— Разумеется, все покупки вы сделаете взаймы и расплатитесь со мною, когда станете прилично зарабатывать. Ну, так сколько же времени это у вас займет?
— Минут десять-двенадцать, — ответила я. Кальман обещал подождать меня у входа. Для владельцев автомобилей тогда была золотая пора, даже на Кернтнерштрассе в любом месте не составляло труда найти стоянку.
А я в одиночестве поднялась на второй этаж модного магазина. Желания мои были продуманы заранее, и я точно знала, что мне нужно: шелковое плиссированное платье лазоревого цвета, сумку, туфли, перчатки ему в тон. Еще я выбрала прелестную наплечную синюю косынку, трех, переходящих один в другой, оттенков.
Процедура эта заняла не десять, а добрых тридцать минут.
— Счет перешлите господину Кальману, — небрежно процедила я. Свое старое платье я бросила на плетеное бамбуковое кресло. Приказчица взглянула на эту тряпку, затем окинула взглядом мое сказочное синее одеяние.
— Но ведь так каждый может сказать. Чем вы это подтвердите?
Я подбежала к окну и указала на машину за широким зеркальным стеклом.
— Вон та машина у входа — моя. Сейчас я выйду, сяду в машину, и вы сами убедитесь. Этого вам достаточно?
Увы, этого оказалось не достаточно. Приказчица сперва спустилась к машине сама, дабы удостовериться в моих правах собственными глазами, и лишь потом отпустила меня.
Кальман поначалу и словом не обмолвился насчет моих покупок. Первым делом он задал вопрос, где мои старые вещи, ведь должен же у меня быть при себе какой-нибудь сверток. Это было характерно для Кальмана — он никогда ничего не выбрасывал.
— Маэстро, эти бумаги хранятся у нас с допотопных времен, их давно пора выбросить, — как-то раз сказала ему секретарша.
— Ладно, — согласился он по некотором размышлении. Только прежде снимите с них копии.
С моего старья нельзя было снять копию, и я была рада-радешенька, что могу наконец выбросить эти обноски.
— Отправились на помойку. Туда им и дорога, — ответила — Однако такая расточительность никак не уживалась с его буржуазными представлениями о бережливости.
— Ну, что ж… — Ему понадобилось какое-то время, чтобы переварить мое заявление. — Хорошо, дитя мое. Но ведь не станете же вы ходить в этом каждый день…

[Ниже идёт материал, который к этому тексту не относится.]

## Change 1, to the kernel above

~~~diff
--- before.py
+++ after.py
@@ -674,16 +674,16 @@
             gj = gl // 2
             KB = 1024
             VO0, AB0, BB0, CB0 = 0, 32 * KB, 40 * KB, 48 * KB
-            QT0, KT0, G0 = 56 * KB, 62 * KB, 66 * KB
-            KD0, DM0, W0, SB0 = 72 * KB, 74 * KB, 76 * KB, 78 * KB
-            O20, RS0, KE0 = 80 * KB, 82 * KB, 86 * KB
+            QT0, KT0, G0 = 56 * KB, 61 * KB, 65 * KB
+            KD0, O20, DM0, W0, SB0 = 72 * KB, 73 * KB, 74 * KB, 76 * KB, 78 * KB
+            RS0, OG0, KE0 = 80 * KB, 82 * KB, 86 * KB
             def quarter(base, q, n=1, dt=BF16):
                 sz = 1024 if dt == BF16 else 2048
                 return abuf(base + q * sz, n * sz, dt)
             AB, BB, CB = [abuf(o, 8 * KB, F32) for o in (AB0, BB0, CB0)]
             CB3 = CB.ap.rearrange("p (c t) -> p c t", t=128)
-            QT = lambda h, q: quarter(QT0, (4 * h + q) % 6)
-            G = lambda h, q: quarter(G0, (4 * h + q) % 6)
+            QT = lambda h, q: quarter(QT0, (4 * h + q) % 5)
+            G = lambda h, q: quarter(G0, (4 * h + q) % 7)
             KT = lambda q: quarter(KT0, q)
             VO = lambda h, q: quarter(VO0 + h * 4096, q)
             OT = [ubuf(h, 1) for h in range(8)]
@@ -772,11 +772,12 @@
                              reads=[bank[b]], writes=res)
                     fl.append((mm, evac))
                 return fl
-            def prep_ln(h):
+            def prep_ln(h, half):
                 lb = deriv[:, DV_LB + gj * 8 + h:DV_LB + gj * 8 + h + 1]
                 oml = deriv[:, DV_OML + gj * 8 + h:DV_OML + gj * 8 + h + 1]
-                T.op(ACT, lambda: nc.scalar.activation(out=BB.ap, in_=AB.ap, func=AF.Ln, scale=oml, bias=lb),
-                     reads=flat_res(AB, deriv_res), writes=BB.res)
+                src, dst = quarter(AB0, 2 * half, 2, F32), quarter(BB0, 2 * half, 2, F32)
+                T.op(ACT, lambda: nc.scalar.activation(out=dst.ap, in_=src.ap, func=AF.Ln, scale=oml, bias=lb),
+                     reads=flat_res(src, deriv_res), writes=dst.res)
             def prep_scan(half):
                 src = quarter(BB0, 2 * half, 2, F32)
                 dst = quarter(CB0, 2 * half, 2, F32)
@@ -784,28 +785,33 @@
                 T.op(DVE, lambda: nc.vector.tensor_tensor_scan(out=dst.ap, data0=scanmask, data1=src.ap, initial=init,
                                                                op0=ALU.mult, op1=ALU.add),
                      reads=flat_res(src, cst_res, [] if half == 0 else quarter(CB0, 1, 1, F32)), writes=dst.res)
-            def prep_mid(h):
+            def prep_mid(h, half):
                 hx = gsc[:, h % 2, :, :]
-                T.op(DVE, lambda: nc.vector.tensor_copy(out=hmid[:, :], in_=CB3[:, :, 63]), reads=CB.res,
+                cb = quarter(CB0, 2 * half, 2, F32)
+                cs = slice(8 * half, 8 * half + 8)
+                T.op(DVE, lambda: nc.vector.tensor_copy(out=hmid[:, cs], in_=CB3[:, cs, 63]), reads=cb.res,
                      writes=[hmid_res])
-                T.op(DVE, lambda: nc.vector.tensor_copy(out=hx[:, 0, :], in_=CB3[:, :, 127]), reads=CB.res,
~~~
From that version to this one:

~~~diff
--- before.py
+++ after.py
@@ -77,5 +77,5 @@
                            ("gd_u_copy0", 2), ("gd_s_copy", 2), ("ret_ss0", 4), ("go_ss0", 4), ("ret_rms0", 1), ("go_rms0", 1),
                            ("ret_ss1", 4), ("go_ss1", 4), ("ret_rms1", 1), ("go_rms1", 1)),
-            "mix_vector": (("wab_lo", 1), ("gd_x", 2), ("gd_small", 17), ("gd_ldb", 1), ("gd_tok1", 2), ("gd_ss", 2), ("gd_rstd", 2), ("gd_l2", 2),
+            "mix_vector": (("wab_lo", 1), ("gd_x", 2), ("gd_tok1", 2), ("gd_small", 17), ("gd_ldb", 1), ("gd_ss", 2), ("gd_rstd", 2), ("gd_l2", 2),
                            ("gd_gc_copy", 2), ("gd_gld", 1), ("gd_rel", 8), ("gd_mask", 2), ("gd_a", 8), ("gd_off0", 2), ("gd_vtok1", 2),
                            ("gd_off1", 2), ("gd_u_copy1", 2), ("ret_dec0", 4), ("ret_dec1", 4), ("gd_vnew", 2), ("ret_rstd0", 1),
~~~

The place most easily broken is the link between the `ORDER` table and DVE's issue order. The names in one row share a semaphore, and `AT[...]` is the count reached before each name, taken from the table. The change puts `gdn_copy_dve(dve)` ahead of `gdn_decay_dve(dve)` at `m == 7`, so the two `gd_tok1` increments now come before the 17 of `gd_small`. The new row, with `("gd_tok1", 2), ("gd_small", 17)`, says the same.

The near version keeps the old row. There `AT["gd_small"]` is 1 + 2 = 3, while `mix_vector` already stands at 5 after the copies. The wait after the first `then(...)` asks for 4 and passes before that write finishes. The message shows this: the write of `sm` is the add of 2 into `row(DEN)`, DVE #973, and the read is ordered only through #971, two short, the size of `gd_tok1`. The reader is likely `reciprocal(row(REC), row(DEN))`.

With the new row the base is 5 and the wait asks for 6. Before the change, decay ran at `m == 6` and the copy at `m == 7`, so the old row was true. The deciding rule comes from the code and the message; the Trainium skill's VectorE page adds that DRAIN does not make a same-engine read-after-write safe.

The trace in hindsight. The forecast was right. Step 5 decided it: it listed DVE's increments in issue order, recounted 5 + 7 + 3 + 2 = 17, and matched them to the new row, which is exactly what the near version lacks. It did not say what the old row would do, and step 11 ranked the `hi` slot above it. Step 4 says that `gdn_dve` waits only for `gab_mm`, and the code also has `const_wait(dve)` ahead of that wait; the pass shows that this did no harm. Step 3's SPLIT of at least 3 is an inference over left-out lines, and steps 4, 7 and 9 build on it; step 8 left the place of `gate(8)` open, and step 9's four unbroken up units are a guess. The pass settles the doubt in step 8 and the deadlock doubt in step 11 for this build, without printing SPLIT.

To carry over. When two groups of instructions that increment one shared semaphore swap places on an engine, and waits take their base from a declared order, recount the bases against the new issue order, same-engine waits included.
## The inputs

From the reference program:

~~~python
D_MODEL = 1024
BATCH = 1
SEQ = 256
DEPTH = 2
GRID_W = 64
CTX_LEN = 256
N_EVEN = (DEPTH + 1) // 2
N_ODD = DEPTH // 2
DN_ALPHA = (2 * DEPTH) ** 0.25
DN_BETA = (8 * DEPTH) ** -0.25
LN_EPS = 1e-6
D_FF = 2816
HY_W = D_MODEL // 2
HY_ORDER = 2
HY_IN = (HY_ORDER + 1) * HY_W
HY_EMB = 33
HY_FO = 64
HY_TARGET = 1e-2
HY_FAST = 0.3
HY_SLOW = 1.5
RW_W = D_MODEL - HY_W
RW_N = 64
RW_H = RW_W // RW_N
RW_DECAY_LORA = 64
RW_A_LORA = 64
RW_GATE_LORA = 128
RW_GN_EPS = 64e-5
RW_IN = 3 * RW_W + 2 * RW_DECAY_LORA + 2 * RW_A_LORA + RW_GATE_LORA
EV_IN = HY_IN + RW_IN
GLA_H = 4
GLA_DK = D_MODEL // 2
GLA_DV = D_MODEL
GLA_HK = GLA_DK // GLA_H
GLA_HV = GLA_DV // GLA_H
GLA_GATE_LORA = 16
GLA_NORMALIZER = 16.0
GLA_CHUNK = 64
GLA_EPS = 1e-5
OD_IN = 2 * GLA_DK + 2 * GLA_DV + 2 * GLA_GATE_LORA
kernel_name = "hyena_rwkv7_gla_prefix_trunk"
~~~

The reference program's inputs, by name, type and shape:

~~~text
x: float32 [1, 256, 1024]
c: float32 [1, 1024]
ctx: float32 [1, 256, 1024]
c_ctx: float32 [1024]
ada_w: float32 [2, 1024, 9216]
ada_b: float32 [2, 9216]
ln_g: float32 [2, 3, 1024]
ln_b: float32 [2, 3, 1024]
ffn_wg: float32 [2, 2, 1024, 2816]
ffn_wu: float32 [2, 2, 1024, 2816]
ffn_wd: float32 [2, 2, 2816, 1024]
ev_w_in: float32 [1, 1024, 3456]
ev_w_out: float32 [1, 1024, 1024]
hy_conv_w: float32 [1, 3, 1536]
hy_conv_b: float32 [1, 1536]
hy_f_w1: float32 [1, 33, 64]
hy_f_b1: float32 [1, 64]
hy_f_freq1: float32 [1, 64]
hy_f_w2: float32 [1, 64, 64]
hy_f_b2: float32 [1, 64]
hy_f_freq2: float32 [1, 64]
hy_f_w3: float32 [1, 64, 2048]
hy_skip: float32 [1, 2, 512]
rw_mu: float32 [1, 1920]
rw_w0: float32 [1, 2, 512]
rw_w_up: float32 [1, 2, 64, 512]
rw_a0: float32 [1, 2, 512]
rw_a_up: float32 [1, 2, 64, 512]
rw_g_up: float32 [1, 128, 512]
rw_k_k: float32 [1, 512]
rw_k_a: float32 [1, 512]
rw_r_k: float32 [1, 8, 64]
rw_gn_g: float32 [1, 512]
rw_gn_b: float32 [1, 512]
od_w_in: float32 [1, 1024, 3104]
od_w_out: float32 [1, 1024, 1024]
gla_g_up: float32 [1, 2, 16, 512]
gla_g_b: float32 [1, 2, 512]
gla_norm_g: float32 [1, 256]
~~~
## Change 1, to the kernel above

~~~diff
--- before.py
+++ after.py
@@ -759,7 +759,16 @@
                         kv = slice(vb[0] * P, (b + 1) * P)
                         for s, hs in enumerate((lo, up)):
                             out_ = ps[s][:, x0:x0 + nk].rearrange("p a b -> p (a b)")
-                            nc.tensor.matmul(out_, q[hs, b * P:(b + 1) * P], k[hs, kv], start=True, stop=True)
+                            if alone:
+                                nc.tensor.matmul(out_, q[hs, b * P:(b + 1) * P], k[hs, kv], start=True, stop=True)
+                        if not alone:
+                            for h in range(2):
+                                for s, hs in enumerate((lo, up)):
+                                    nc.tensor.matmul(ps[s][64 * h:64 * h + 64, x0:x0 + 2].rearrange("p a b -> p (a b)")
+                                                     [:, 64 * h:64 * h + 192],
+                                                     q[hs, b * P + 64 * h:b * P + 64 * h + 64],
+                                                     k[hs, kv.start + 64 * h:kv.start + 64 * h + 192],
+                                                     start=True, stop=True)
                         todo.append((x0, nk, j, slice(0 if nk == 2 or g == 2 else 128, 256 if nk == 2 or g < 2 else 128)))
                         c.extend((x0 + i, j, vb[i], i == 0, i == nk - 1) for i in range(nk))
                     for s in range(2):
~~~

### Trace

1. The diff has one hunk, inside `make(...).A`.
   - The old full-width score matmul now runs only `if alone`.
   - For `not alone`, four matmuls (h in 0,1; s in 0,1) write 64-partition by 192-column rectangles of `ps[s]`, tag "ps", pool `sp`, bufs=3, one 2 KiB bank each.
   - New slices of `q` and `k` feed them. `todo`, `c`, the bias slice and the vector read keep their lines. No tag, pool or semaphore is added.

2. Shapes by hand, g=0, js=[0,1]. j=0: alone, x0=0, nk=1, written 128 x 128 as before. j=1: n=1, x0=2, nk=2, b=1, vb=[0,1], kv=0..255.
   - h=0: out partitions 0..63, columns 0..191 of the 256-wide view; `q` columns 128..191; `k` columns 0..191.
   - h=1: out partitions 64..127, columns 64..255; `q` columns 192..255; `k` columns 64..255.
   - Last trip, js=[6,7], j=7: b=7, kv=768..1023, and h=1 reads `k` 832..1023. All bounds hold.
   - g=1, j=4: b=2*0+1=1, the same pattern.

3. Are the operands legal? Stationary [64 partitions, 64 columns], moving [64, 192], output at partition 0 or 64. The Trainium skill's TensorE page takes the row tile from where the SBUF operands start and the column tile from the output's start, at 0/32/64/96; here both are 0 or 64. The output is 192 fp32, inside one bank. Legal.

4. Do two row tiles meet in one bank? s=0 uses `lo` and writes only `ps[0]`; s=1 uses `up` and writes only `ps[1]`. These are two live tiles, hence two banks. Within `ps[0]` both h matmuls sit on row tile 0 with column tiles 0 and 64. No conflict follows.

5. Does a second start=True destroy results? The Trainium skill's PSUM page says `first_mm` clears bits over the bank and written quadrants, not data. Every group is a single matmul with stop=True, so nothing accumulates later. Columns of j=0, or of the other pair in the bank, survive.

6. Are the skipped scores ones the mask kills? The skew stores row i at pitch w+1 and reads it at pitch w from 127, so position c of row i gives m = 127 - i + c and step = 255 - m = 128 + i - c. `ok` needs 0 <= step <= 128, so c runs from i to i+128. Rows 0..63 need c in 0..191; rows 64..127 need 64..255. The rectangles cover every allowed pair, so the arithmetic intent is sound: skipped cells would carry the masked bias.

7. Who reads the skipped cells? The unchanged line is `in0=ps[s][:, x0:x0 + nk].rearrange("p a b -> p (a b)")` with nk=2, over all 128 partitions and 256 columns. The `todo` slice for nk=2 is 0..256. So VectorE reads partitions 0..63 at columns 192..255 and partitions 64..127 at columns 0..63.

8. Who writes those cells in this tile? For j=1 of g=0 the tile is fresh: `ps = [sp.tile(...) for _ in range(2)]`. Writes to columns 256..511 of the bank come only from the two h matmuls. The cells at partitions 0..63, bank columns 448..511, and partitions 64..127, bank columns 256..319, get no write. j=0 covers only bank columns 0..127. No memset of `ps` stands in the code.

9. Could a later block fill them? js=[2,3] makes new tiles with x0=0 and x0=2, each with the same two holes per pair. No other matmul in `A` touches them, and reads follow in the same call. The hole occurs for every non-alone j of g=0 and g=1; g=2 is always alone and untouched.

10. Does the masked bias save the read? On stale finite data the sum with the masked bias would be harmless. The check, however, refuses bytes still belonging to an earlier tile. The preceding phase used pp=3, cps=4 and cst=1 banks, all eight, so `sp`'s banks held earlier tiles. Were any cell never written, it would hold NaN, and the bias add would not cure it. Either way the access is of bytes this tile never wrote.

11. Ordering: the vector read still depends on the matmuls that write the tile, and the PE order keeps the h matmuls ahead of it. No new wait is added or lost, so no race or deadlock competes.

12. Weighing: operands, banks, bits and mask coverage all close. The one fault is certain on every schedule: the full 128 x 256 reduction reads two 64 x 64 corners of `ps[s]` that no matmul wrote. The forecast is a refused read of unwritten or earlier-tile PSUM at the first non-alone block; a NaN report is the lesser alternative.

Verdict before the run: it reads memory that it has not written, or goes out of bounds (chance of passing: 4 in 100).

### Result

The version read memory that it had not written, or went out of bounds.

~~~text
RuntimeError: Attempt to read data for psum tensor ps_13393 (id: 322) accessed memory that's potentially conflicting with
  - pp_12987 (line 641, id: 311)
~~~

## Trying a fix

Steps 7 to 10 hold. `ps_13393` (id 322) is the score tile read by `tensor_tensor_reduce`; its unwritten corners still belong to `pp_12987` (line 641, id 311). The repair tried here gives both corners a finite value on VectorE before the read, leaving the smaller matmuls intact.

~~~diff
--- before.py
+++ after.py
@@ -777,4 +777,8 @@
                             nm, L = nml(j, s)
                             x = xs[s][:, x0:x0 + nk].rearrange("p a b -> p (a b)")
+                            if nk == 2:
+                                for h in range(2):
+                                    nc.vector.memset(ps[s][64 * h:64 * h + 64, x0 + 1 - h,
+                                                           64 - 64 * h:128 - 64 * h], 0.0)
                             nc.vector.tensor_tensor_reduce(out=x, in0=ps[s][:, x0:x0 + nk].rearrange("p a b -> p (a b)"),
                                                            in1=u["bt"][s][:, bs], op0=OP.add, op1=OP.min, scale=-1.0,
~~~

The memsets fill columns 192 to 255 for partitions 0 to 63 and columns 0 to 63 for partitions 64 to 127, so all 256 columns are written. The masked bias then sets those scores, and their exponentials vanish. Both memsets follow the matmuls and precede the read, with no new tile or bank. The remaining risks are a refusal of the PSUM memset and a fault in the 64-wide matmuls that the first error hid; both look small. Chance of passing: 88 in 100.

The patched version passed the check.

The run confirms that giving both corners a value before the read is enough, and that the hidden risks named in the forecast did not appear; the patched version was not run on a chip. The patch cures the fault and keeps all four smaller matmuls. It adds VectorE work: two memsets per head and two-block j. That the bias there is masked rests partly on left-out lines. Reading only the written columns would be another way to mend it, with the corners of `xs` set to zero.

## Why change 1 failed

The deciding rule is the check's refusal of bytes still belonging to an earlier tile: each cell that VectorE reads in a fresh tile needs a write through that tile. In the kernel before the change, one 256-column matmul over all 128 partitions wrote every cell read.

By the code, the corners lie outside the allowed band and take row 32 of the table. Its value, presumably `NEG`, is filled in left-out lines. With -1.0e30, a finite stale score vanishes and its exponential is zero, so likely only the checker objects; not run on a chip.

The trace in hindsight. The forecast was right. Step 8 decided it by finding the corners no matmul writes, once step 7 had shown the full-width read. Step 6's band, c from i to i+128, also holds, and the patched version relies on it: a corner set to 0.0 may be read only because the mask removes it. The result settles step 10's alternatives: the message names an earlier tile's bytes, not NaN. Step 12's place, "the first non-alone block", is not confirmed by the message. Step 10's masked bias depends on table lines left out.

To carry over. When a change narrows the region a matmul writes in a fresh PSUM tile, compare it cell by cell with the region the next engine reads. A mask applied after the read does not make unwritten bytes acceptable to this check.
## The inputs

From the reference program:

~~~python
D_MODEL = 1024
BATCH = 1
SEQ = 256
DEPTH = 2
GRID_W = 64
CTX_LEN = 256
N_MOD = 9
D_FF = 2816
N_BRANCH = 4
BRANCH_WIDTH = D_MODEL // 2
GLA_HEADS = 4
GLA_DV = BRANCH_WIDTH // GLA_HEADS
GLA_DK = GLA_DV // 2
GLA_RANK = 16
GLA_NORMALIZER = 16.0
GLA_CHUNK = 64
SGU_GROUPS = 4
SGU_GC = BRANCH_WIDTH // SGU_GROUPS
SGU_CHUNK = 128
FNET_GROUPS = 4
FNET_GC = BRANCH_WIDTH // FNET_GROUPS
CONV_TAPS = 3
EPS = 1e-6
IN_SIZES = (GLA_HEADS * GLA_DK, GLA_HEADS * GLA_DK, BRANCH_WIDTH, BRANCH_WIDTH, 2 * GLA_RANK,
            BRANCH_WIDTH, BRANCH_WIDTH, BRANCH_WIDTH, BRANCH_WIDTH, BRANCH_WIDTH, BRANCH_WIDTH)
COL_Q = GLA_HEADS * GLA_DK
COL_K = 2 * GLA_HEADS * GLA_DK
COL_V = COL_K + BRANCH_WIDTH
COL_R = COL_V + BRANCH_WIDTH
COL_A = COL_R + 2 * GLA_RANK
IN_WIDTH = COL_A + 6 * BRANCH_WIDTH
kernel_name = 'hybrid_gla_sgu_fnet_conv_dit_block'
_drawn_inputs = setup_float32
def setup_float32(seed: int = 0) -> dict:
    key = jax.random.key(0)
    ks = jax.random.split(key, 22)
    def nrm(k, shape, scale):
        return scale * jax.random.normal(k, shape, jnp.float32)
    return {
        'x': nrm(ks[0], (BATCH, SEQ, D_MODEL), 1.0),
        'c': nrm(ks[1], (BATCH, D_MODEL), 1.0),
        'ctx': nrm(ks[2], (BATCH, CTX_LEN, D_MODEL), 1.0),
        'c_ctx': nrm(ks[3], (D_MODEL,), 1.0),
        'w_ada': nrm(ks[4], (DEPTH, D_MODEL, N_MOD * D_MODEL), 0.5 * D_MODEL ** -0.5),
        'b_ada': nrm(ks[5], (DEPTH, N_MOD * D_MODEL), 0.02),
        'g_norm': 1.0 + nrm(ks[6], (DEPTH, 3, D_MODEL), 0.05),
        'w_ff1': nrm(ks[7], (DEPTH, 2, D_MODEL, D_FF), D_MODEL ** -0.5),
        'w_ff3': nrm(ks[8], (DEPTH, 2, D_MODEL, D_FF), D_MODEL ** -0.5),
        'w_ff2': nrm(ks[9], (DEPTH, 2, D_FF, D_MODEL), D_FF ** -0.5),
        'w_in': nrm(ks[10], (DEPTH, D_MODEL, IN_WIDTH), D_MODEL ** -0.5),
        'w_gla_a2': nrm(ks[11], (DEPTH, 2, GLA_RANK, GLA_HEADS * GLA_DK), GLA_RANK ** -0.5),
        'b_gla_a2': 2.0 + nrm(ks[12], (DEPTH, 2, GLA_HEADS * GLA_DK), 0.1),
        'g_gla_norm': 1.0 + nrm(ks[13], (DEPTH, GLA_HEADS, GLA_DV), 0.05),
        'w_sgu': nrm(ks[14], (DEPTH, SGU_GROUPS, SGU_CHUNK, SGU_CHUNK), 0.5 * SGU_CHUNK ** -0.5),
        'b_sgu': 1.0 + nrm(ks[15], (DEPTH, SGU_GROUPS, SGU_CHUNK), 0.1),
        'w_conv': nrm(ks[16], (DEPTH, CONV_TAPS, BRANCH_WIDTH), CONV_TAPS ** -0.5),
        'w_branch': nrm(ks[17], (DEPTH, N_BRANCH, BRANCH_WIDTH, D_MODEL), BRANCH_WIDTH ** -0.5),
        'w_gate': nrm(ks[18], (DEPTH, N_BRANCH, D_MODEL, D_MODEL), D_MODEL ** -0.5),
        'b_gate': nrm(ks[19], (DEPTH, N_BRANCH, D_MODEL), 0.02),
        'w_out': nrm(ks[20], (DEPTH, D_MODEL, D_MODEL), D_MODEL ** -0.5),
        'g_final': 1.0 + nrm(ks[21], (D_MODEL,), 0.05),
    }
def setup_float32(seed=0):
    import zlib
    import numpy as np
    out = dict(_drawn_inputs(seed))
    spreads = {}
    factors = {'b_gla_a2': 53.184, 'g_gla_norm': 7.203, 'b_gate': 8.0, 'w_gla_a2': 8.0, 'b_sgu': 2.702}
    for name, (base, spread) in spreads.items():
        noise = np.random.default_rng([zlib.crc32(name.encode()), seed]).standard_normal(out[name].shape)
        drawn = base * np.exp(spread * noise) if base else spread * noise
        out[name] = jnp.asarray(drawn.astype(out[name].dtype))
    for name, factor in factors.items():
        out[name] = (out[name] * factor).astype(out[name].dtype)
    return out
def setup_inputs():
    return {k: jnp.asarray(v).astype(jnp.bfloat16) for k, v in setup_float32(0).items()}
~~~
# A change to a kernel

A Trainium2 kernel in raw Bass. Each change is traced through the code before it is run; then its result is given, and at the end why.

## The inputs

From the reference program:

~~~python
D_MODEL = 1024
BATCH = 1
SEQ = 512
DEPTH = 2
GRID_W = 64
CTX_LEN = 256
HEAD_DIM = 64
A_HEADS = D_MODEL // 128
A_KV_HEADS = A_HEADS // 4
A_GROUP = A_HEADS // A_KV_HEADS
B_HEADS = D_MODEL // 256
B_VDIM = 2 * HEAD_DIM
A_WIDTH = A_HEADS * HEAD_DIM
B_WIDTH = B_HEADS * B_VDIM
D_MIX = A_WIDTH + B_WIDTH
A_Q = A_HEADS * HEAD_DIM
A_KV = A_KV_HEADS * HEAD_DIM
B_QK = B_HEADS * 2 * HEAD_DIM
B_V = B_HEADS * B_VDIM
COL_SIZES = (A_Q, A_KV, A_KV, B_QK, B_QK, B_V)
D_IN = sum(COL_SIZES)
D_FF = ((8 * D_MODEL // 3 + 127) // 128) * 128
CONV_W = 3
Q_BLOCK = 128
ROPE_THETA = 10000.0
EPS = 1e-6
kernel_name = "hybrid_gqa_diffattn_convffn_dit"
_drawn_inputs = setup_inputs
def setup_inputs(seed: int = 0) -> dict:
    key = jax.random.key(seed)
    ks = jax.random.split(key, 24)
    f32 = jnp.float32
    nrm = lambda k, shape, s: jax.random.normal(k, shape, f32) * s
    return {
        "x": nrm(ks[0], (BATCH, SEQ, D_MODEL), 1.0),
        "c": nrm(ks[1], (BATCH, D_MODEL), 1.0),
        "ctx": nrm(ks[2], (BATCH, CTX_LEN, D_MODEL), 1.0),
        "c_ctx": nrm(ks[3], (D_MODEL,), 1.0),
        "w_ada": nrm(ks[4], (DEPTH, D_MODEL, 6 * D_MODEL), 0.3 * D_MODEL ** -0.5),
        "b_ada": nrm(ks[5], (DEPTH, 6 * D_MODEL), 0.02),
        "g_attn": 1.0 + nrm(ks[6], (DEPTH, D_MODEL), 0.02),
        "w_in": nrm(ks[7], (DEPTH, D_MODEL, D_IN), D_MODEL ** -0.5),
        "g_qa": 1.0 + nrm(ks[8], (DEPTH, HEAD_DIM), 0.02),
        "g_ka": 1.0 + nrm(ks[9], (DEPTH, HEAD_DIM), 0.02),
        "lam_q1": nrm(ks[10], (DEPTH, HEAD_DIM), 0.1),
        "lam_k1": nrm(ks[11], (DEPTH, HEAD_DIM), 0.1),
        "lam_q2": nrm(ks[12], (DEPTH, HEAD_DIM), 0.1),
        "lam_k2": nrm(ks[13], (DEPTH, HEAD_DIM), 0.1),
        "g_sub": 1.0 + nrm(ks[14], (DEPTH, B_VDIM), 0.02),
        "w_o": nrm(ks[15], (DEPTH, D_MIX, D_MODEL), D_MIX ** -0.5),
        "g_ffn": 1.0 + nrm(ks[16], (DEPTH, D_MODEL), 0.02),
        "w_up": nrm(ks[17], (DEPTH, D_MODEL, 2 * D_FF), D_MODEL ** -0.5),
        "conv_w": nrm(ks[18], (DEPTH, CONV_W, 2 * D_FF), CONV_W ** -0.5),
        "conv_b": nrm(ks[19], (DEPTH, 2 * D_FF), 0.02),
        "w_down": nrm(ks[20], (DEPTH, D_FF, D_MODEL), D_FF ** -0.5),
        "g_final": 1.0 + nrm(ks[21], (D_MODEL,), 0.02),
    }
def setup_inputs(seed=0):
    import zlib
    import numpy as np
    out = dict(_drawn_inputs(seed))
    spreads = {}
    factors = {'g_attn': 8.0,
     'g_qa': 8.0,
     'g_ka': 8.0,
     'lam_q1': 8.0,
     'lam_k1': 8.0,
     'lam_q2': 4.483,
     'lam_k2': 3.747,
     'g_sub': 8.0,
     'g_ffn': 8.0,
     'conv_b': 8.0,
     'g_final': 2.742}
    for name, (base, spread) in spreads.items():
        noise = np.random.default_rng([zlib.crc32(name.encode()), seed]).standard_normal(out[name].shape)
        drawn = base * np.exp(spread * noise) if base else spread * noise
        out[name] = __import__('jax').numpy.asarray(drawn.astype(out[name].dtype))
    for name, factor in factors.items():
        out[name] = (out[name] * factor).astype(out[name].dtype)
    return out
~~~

Я не дала ему докончить фразу:
— Еще как стану! Только в этом платье и буду ходить каждый день!
Судя по всему, он лишь в этот момент увидел, как идет мне новое платье, до чего подходят к нему косынка и все прочие аксессуары. Он засмеялся, довольный, как мальчишка.
— Пойдем сегодня в «Опернкеллер»? Надо же прогулять эту «голубую симфонию»!
— Сегодня пойдем, — согласно кивнула я.
На репетицию я шла пешком: от угла Иоганнесгассе — на полпути между собором св. Стефана и зданием Оперы вдоль всей Кернтнерштрассе и Ринга, пока слева не показалась церковь Карла, а затем вдоль речушки, которой был обязан названием сам город, вплоть до дома № 6 по Линке Винцайле. Отсюда был вход в театр «Ан дер Вин» — знаменитый венский театр оперетты.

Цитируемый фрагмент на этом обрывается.